Author yukav Posted March 2, 2012 Author Posted March 2, 2012 Wow was it stress that hurt your immune system or just polution. Be careful with animal intake and try to keep it to a minimum like just at dinner a few times a week. Might help. It was stress and pushing myself to work out everyday and i ate almost only bananas (the banana diet) that was a mistake.

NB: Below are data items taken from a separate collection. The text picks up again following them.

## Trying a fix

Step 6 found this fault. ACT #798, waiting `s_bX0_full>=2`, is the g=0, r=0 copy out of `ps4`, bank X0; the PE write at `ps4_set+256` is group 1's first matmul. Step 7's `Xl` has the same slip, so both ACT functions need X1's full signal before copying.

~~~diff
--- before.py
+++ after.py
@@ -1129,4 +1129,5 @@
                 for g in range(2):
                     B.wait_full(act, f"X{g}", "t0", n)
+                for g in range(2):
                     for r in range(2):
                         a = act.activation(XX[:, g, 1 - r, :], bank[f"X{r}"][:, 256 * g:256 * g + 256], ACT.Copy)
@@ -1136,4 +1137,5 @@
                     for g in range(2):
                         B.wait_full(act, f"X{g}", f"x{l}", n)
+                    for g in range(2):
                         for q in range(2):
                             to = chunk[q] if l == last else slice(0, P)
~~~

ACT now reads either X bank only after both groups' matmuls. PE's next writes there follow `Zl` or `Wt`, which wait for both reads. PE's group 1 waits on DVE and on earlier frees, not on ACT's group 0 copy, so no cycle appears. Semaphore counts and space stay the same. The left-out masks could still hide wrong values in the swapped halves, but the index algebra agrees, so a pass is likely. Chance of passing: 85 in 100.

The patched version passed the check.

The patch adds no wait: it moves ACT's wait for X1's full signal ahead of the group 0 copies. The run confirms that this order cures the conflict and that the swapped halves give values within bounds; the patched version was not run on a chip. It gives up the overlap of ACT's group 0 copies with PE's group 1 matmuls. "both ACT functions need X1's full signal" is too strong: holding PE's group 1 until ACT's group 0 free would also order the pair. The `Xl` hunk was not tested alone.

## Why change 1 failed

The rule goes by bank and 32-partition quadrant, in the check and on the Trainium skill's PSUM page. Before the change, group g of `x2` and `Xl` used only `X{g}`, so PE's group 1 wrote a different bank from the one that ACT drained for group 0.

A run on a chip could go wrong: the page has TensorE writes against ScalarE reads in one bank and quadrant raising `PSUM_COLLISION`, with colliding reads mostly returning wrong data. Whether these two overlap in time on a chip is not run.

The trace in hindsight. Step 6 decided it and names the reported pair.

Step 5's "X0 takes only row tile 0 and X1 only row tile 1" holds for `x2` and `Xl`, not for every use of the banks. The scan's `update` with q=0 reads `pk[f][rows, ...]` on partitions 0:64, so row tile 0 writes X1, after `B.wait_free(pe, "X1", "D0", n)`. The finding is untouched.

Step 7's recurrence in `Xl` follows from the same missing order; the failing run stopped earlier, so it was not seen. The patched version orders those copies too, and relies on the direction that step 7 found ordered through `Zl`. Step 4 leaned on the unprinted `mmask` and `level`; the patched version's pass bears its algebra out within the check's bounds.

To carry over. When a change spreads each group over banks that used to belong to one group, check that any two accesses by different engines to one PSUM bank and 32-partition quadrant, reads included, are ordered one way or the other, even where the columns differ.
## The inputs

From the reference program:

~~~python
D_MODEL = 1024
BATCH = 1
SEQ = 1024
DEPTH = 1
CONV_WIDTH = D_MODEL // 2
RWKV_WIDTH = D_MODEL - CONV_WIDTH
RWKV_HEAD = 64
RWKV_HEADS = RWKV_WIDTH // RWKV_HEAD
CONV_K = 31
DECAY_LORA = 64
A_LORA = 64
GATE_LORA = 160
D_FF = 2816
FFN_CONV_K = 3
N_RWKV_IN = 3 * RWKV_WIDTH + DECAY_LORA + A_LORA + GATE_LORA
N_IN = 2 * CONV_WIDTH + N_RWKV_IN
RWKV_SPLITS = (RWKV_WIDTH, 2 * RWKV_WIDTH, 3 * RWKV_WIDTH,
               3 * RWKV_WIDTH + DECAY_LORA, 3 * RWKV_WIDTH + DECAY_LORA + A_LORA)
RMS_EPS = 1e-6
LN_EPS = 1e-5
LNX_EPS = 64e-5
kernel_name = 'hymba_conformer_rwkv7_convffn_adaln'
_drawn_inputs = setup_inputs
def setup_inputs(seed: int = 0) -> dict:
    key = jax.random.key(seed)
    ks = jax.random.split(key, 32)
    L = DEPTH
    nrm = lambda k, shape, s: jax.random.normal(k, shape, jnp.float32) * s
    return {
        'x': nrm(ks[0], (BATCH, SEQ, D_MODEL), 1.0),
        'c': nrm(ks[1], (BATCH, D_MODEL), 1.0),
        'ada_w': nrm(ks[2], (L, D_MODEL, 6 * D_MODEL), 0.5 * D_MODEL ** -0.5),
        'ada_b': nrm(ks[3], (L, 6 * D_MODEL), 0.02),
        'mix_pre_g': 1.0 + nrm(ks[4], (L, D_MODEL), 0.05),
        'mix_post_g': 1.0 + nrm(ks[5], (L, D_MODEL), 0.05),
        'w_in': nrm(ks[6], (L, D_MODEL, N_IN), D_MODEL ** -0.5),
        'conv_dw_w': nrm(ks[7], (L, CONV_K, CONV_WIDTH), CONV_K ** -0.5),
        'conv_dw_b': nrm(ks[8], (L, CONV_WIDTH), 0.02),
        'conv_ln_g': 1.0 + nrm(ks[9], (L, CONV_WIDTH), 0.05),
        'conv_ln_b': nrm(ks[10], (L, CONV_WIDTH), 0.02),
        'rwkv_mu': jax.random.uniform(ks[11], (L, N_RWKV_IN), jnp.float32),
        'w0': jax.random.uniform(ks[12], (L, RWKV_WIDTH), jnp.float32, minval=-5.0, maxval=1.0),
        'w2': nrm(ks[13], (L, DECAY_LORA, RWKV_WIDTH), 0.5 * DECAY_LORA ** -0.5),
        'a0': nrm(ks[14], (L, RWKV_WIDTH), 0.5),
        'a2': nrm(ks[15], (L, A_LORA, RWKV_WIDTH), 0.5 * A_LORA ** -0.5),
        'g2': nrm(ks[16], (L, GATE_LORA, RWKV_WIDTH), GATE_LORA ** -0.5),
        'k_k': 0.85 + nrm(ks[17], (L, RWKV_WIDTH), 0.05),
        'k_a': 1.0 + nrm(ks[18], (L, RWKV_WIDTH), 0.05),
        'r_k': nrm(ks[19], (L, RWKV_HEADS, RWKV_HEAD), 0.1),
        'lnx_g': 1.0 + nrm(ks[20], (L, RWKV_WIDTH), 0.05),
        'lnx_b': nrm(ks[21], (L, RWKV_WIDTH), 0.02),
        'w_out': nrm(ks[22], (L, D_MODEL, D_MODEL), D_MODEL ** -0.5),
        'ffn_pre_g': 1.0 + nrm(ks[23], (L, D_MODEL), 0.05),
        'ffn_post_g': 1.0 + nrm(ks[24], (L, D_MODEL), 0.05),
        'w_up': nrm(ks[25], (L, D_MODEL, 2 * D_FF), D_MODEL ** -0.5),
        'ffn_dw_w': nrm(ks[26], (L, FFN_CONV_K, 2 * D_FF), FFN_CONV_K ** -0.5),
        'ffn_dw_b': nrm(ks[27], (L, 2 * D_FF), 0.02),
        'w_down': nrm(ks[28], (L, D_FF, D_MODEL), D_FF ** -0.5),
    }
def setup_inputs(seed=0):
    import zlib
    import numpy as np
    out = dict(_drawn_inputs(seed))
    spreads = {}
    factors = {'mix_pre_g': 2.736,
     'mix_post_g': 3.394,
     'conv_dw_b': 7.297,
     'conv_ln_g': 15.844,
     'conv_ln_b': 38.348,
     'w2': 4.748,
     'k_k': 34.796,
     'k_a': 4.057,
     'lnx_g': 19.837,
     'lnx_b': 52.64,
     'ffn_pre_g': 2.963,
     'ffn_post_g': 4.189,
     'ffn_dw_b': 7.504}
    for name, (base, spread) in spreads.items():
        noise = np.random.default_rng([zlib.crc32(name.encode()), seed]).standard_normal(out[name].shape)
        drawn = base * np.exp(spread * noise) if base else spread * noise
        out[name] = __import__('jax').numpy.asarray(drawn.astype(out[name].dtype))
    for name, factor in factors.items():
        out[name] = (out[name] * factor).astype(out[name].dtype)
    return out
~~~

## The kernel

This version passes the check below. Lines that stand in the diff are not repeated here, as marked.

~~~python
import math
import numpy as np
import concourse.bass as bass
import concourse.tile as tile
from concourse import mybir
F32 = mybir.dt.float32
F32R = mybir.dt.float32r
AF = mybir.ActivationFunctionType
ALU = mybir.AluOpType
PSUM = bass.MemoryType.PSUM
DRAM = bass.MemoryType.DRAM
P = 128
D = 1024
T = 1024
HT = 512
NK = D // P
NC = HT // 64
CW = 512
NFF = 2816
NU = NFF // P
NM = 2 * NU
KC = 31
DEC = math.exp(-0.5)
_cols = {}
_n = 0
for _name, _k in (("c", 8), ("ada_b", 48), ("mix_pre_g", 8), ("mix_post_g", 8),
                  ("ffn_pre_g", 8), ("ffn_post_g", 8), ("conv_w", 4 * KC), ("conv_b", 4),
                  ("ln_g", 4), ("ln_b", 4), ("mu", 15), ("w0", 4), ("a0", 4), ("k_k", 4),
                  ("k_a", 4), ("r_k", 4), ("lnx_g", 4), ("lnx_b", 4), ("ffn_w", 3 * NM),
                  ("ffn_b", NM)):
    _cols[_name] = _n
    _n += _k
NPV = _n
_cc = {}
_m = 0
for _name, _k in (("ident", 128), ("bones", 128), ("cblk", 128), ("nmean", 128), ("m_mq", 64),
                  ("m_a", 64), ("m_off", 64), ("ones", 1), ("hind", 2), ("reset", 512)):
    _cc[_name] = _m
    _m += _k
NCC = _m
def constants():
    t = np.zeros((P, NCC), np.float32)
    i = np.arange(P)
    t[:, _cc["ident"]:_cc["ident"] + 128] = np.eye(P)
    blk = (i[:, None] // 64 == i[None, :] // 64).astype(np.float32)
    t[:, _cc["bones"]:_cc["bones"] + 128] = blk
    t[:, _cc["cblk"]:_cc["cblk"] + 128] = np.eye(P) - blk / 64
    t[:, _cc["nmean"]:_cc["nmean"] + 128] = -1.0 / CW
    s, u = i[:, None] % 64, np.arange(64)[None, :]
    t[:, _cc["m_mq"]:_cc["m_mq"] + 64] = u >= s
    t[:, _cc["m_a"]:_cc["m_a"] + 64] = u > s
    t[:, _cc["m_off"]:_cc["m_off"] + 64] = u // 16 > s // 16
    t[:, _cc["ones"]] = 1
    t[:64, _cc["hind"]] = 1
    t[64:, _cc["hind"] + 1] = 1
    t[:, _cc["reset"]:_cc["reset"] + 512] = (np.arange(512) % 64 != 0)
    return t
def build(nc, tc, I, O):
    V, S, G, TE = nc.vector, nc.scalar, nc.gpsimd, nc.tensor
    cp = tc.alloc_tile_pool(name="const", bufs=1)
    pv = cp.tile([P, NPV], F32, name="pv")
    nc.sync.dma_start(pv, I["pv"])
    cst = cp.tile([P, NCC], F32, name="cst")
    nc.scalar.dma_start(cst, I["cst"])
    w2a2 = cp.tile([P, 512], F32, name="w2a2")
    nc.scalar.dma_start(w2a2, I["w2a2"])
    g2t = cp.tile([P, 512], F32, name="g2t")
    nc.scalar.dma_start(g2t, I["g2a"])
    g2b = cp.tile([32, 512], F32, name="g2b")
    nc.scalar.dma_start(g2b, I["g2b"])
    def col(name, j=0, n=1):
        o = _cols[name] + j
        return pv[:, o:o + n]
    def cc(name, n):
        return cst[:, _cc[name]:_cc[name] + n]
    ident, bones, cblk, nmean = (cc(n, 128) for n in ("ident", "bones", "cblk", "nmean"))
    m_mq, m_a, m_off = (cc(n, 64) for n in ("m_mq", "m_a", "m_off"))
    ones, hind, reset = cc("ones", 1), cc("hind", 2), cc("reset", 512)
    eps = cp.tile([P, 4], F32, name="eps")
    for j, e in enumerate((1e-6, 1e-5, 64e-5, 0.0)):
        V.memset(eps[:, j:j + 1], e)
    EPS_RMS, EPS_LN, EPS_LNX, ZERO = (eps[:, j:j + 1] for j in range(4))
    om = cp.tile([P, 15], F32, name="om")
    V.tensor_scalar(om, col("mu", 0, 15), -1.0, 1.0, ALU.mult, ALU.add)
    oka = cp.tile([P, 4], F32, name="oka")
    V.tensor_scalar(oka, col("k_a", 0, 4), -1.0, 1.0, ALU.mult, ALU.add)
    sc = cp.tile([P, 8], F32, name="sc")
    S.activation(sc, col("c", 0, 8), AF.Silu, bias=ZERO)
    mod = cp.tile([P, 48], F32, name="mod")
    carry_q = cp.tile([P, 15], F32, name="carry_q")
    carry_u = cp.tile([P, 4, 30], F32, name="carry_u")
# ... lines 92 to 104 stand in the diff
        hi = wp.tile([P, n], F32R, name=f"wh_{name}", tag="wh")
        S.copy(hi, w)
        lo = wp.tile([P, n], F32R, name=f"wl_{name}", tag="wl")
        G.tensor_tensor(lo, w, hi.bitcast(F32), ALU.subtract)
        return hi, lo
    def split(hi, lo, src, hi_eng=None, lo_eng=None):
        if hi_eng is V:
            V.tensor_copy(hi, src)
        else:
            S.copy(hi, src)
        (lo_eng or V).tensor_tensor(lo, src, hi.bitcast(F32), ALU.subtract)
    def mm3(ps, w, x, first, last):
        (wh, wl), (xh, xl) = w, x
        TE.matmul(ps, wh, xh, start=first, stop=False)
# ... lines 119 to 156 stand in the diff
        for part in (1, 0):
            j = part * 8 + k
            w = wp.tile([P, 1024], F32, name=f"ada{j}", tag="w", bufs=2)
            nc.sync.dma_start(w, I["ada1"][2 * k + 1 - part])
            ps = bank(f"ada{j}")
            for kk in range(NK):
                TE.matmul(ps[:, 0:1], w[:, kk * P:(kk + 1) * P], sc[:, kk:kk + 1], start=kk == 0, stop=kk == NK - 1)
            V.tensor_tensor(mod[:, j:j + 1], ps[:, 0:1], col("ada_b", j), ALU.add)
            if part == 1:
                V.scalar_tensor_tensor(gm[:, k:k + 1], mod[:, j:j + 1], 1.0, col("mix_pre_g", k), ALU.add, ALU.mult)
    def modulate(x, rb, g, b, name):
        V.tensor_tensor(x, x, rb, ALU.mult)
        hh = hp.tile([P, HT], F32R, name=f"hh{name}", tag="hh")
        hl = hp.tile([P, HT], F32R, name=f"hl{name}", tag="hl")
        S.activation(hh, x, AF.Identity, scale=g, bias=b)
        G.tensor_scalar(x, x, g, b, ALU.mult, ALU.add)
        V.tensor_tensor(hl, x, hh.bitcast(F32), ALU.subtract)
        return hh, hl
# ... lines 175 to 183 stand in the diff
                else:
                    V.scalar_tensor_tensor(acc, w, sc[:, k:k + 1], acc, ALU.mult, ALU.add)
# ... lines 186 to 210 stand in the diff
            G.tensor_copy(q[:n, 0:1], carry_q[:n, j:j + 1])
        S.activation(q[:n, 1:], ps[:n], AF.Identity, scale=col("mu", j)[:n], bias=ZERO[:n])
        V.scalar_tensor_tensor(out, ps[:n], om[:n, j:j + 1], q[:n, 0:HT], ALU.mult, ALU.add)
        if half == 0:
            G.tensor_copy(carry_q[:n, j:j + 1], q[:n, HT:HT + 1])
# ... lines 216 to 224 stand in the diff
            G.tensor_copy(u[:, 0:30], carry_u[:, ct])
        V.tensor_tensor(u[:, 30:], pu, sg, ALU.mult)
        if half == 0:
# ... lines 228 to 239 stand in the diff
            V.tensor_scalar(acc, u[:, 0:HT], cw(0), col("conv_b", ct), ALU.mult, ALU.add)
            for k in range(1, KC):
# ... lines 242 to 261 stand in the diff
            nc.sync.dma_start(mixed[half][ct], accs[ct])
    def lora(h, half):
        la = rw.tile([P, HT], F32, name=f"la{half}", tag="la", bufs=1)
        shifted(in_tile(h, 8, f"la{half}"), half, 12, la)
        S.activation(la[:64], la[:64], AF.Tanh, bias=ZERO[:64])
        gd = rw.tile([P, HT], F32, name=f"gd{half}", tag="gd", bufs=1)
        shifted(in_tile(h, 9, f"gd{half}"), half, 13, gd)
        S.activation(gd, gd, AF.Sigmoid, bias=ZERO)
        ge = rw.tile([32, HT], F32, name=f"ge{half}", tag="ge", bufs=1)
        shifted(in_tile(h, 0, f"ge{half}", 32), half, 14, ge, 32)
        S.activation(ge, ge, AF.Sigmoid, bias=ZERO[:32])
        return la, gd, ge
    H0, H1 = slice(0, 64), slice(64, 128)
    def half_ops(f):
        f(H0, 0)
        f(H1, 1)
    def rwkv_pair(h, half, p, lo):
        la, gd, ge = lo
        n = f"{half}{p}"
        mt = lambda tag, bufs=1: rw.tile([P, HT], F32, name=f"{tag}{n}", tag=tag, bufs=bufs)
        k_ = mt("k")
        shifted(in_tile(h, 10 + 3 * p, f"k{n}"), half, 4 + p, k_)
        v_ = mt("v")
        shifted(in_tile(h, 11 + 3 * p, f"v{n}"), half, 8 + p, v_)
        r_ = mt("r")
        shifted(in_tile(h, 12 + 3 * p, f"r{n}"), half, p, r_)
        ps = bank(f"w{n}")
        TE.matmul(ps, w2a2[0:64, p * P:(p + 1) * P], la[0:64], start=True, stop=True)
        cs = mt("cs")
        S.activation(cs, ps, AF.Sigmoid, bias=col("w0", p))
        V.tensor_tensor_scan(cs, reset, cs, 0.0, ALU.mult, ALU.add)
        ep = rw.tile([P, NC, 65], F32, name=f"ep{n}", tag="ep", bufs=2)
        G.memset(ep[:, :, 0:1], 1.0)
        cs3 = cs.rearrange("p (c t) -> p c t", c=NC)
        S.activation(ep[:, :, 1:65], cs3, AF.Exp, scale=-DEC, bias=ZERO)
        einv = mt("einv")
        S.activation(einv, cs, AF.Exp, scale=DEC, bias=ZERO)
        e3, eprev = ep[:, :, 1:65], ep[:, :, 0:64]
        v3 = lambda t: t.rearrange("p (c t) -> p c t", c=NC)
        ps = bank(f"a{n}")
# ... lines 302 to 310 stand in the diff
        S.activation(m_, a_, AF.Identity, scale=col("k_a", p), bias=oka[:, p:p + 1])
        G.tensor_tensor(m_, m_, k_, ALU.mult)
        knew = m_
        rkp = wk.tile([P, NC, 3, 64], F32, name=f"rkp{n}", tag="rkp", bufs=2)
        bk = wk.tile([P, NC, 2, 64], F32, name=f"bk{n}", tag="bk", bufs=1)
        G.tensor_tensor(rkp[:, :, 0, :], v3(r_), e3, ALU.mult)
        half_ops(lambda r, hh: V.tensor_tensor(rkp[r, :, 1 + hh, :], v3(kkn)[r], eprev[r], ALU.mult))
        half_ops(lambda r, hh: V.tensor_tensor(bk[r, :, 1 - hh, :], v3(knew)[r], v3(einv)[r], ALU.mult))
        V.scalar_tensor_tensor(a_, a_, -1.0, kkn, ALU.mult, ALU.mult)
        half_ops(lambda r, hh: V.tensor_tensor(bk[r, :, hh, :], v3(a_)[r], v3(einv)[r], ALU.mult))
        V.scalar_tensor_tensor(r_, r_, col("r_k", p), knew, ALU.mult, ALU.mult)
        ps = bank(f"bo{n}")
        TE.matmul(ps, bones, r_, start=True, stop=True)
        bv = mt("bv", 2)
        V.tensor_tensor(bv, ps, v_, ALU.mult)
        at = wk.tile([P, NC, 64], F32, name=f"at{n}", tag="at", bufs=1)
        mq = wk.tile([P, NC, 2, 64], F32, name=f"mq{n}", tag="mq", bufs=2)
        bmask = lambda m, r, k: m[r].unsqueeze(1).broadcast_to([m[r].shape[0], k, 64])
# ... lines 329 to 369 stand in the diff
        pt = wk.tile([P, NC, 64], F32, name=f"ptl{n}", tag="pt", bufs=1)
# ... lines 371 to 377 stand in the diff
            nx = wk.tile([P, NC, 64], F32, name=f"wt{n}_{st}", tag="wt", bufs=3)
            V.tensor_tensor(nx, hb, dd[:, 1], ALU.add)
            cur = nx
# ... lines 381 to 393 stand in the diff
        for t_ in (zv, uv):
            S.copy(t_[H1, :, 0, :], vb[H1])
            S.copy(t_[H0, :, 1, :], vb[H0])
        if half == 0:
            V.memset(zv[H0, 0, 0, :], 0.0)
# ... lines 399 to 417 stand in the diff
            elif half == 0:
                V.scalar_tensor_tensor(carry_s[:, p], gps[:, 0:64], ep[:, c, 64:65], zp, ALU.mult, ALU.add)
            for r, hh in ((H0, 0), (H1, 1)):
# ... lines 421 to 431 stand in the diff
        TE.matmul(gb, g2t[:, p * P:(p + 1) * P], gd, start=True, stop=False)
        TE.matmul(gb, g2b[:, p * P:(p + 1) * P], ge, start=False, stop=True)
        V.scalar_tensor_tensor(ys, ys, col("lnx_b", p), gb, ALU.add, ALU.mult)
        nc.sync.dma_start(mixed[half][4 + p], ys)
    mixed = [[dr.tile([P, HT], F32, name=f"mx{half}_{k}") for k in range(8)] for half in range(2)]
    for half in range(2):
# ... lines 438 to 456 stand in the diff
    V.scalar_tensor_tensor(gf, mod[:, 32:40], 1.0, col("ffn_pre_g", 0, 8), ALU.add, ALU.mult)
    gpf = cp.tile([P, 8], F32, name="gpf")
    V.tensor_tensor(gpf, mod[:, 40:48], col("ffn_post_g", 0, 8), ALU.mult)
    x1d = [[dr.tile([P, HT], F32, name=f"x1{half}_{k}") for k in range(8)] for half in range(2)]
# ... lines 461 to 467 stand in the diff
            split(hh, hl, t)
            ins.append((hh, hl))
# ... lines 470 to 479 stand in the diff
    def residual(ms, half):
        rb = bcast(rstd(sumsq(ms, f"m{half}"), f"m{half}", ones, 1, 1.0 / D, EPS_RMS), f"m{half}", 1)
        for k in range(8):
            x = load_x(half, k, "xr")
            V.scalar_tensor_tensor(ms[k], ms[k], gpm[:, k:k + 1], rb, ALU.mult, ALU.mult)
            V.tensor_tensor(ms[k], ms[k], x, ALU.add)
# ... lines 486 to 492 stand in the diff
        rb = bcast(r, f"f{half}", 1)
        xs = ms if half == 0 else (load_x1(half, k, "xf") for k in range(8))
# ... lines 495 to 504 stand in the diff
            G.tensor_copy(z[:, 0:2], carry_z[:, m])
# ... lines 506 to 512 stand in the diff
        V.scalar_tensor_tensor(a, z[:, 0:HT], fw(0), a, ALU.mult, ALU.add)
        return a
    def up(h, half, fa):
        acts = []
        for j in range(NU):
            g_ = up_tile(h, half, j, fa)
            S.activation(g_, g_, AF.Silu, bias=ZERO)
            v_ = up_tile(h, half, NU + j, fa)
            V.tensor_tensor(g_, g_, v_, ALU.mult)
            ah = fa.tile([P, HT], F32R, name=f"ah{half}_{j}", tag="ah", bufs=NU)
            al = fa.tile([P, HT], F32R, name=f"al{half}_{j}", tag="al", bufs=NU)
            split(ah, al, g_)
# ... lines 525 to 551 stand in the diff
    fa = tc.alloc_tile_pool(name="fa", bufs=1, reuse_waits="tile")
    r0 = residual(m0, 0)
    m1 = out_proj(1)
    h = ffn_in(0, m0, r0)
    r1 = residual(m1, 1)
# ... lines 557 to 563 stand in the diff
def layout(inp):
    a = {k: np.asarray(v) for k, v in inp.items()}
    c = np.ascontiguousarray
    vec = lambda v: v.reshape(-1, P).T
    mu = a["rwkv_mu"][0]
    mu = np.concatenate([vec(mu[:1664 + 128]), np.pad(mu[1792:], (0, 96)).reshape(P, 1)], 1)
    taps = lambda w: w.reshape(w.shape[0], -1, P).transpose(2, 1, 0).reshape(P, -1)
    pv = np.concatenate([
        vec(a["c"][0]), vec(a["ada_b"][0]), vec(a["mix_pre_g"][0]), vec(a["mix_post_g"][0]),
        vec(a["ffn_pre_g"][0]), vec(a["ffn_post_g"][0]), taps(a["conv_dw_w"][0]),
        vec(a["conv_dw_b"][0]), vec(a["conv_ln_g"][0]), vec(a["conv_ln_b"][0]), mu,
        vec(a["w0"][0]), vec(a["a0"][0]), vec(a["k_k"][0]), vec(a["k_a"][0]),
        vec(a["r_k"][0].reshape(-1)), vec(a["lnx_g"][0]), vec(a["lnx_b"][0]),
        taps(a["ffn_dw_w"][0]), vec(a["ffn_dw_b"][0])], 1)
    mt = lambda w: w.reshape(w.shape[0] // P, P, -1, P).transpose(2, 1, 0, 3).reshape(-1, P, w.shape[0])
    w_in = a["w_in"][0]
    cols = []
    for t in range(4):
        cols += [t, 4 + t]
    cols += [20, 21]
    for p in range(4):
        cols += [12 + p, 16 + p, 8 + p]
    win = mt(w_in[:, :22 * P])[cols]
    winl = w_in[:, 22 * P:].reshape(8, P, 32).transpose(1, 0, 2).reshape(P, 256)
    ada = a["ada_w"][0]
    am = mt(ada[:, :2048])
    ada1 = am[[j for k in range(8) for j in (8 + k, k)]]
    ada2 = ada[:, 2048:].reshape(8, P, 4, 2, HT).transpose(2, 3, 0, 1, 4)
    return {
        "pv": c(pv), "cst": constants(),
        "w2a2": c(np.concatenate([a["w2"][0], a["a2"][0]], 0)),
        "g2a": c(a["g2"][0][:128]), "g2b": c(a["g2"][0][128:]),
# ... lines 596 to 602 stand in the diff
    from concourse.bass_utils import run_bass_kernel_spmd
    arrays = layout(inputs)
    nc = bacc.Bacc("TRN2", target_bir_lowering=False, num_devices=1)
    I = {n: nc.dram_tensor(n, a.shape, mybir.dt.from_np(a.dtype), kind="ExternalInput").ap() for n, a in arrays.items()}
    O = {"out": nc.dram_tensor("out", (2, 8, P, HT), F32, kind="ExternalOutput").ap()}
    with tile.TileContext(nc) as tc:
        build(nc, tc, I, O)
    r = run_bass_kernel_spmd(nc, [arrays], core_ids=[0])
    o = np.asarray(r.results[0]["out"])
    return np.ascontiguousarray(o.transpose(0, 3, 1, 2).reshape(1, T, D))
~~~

ScienceGal Posted March 2, 2012 Posted March 2, 2012 In time, everyone gets old and unattractive. Even if you mold into his ridiculous version of *perfection*, it won't last forever. All you can do is make healthy choices and do the best to take care of yourself. It sounds like you're trying to do that physically, but not emotionally (since you're putting up with this comments that are hurting you). People who truly love their partner find a way to encourage good habits, but not force or be negative. He should not be telling you while you're eating that you need to exercise. Instead, he should notice all of the good things you are doing and question what isn't healthy (such as you eating so poorly that you get sick). You need to find a way to communicate to him that his methods are not helping you. Tell him what you'd like from him in terms of support (which might be laying off the comments). I think if you felt totally loved and supported then your stress would be lower and you might have better weight loss results. Also, perhaps you should have your doctor refer you to a nutritionist. Get on a diet/exercise plan, but do it for YOU. Hold your head high, make progress in your own time, and feel great about it. If your boyfriend doesn't appreciate that, it's time to think about moving on.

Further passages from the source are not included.